Congratulations go to Tokyo, 2015 winner of most liveable city as rated by Monocle magazine’s annual Quality of Life survey. Home to 38 million people, Tokyo is also the world’s largest urban area and qualifies for mega-city status. Defined as a city with more than 10 million people, mega-cities are on the rise. According to the United Nations, there are currently 34 mega-cities in total, projected to increase to 41 by 2030.
Like it or not, megacities are the future. Urban populations are growing and it’s not just because people have to be in cities. Many of us love urban areas and want to inhabit these dynamic spaces. Young, old, rich and not so rich – all and sundry are drawn to urban living. But what makes a city attractive to live in?
Unlike other such surveys, Monocle’s goes beyond the typical criteria used to evaluate candidates by throwing intangibles into the mix. So, as well as assessing stats around crime, healthcare, education and transport, the Quality of Life survey also considers several lifestyle and cost of living measures, such as the price of a cup of coffee; glass of wine and decent lunch; commitment to culture; closing time of bars, and access to seas, lakes and mountains.
In a video published in January this year, The School of Life (founded by philosopher Alain de Botton) argues that aesthetically appealing cities are particularly desirable – and that ugly buildings and cityscapes pose a danger to quality of life. They’re not wrong; a number of studies support the idea that, in addition to its conditions, the design of a city correlates strongly with the happiness of its residents.
‘Compactness, with well-designed squares and public spaces, is also said to add to a city’s feelgood factor. A higher density residential environment, incorporating all the required infrastructure facilities and amenities, encourages social interaction, as well as walking and cycling’ – activities proven to be beneficial to wellbeing.

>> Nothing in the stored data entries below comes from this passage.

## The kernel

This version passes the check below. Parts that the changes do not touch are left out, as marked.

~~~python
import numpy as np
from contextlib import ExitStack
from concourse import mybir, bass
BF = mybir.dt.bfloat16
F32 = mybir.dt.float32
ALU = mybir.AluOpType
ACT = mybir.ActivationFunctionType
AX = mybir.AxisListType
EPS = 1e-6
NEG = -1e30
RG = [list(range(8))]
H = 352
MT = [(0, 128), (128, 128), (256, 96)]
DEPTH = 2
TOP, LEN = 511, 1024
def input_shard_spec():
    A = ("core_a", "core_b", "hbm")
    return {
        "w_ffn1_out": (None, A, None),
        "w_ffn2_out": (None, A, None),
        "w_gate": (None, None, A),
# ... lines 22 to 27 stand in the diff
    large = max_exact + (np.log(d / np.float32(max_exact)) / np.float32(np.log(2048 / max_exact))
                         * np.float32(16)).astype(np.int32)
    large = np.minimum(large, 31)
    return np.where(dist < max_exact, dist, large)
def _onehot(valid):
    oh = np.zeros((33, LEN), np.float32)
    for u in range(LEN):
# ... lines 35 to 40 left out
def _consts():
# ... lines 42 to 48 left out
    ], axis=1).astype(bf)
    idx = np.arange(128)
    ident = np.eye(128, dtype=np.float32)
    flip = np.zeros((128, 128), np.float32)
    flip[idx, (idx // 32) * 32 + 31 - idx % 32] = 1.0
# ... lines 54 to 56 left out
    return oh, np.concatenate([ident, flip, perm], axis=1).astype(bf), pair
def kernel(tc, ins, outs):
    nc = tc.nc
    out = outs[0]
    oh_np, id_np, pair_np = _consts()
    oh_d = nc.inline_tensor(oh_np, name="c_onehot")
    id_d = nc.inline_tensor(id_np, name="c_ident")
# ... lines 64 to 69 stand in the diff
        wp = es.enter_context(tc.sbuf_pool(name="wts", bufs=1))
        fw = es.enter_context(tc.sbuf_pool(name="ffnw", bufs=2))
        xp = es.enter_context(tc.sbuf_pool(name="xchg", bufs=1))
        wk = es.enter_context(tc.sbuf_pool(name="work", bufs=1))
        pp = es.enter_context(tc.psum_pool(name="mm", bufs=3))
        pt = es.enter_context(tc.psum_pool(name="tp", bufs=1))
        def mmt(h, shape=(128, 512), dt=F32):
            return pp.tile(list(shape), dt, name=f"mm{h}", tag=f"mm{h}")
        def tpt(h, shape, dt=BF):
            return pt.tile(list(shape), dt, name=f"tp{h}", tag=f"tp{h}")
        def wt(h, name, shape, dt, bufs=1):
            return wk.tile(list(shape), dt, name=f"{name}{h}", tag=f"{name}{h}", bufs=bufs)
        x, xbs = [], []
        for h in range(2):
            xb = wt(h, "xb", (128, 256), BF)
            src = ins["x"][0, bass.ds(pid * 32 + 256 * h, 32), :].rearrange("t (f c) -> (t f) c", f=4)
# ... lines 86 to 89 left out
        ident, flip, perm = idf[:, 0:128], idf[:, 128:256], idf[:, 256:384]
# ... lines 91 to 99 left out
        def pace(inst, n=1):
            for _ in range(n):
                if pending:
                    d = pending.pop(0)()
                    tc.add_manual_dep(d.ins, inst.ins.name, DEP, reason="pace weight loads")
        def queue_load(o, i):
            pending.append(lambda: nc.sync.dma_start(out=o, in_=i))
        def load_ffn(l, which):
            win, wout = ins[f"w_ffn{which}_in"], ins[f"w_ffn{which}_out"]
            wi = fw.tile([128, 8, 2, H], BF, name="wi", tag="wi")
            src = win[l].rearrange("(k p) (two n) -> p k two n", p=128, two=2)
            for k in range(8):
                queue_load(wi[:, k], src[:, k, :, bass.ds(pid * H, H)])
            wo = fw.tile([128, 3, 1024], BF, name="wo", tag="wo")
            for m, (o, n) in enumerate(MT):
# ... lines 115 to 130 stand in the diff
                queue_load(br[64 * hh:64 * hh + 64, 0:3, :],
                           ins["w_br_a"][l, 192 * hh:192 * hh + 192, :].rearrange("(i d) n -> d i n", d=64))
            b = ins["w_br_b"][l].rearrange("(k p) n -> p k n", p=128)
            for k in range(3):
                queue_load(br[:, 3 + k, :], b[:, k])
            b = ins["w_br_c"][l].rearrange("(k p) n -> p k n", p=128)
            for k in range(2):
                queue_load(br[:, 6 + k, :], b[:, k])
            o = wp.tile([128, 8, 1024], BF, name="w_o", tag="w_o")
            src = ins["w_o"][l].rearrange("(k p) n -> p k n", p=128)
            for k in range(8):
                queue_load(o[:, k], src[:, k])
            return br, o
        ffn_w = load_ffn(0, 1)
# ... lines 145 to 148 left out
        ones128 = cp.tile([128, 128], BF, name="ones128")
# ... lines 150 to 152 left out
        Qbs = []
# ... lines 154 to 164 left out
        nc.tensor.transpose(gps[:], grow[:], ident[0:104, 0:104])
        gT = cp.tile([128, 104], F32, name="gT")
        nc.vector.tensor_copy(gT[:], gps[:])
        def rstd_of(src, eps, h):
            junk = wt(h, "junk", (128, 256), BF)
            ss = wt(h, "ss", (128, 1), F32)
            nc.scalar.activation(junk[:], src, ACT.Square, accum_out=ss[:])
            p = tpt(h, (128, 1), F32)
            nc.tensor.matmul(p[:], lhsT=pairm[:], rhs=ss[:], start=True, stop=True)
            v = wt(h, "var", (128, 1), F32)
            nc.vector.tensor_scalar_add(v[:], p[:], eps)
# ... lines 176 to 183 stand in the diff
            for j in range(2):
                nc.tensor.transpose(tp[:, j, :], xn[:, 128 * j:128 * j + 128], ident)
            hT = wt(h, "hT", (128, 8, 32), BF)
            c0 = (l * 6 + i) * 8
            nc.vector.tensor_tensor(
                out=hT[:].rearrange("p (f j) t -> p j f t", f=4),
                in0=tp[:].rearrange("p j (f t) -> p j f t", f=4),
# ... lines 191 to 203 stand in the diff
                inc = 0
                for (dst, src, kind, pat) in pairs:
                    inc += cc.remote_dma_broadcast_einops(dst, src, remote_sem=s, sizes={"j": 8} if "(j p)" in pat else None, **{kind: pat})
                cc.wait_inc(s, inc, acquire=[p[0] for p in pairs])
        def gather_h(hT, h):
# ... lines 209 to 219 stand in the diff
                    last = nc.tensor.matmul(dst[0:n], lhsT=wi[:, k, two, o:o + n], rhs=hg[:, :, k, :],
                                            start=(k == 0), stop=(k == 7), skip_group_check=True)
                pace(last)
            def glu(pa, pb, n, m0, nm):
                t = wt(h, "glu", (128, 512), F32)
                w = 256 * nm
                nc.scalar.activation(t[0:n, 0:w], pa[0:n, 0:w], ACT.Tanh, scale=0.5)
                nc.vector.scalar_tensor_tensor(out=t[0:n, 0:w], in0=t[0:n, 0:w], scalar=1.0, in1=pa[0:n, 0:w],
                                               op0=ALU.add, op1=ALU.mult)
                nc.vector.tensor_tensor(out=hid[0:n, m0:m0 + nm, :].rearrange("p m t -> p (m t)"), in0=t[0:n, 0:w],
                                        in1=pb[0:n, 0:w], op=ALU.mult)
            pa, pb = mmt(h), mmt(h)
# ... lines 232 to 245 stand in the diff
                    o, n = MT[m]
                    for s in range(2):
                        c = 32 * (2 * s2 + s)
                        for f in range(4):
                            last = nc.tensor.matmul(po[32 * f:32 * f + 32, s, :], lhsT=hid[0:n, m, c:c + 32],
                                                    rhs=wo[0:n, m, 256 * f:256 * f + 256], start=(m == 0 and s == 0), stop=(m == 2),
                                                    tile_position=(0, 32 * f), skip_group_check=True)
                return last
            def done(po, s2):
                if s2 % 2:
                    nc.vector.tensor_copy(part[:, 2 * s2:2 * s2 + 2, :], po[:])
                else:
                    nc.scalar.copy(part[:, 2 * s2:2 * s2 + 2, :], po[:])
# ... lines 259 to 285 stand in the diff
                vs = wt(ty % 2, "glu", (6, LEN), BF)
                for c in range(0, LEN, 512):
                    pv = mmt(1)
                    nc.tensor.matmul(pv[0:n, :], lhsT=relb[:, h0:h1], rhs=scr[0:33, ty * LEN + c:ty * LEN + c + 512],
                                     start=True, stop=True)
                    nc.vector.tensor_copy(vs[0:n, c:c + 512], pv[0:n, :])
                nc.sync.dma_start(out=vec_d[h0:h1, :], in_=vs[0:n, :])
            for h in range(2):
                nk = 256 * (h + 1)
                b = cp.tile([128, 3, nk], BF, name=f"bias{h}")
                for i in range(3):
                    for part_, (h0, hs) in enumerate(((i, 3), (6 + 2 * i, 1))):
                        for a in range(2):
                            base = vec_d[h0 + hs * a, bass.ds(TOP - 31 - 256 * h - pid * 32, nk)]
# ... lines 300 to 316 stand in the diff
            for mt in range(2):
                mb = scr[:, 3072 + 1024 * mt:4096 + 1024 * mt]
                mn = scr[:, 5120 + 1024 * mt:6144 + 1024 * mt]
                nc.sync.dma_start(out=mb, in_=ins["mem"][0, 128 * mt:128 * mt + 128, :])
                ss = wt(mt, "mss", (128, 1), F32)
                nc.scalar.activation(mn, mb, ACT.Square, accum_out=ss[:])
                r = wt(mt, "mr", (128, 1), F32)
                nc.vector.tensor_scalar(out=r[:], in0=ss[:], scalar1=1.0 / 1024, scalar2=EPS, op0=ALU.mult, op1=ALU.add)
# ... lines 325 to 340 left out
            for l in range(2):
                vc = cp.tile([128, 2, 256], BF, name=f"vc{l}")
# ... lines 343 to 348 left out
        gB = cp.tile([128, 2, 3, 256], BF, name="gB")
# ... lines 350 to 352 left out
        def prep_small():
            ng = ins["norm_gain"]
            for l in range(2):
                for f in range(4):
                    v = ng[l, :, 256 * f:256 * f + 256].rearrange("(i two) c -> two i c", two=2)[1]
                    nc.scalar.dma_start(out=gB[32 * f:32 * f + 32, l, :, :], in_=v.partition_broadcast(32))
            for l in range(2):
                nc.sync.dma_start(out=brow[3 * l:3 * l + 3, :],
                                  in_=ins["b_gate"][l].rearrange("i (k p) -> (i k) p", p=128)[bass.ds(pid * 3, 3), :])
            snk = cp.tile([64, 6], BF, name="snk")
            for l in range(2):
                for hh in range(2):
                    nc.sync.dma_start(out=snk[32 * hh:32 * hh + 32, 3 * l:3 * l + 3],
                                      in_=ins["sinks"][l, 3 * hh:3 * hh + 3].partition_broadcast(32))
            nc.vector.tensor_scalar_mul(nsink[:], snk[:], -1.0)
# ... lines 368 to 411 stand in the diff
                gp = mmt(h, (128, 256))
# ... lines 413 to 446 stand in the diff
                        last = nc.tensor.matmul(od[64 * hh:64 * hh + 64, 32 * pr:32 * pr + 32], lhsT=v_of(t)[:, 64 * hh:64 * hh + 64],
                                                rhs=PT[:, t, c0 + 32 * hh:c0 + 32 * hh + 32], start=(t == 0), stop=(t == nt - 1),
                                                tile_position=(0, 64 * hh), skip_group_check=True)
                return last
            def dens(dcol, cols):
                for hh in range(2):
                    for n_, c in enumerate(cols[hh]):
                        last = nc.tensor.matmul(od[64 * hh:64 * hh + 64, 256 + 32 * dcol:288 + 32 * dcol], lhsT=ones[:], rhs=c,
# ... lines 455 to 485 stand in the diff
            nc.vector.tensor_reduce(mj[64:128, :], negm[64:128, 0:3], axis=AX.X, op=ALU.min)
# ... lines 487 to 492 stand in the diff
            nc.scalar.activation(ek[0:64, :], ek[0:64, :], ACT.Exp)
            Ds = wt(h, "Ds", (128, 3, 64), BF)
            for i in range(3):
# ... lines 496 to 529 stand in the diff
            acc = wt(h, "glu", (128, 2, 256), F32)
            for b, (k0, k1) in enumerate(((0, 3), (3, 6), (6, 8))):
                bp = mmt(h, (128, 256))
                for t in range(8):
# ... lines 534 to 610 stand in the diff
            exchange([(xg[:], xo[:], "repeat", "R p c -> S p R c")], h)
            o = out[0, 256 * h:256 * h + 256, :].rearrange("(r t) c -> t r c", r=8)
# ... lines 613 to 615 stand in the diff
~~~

The late Libby Burton, Professor of Sustainable Building Design and Wellbeing, also noted a range of factors that contribute to city-dwellers’ happiness. Among them are the observations that, along with good sound insulation, urban homes and spaces should include as much greenery as possible, as “Natural elements in the built environment help people recover from stress and mental fatigue and generally lift their mood.”
As a Londoner lucky enough to have experienced living well in Japan, I wholeheartedly agree that Tokyo is hard to beat. A lot cheaper and greener than some might think, with ridiculously convenient convenience stores, the Japanese capital rightly deserves its spot at the top of the world’s most liveable city list. As Monocle says, “Tokyo manages to do something no other global metropolis can: provide a great quality of life for those who live there and also visit. From culture to security, food to courtesy, it has everything covered – “London and New York, take note.”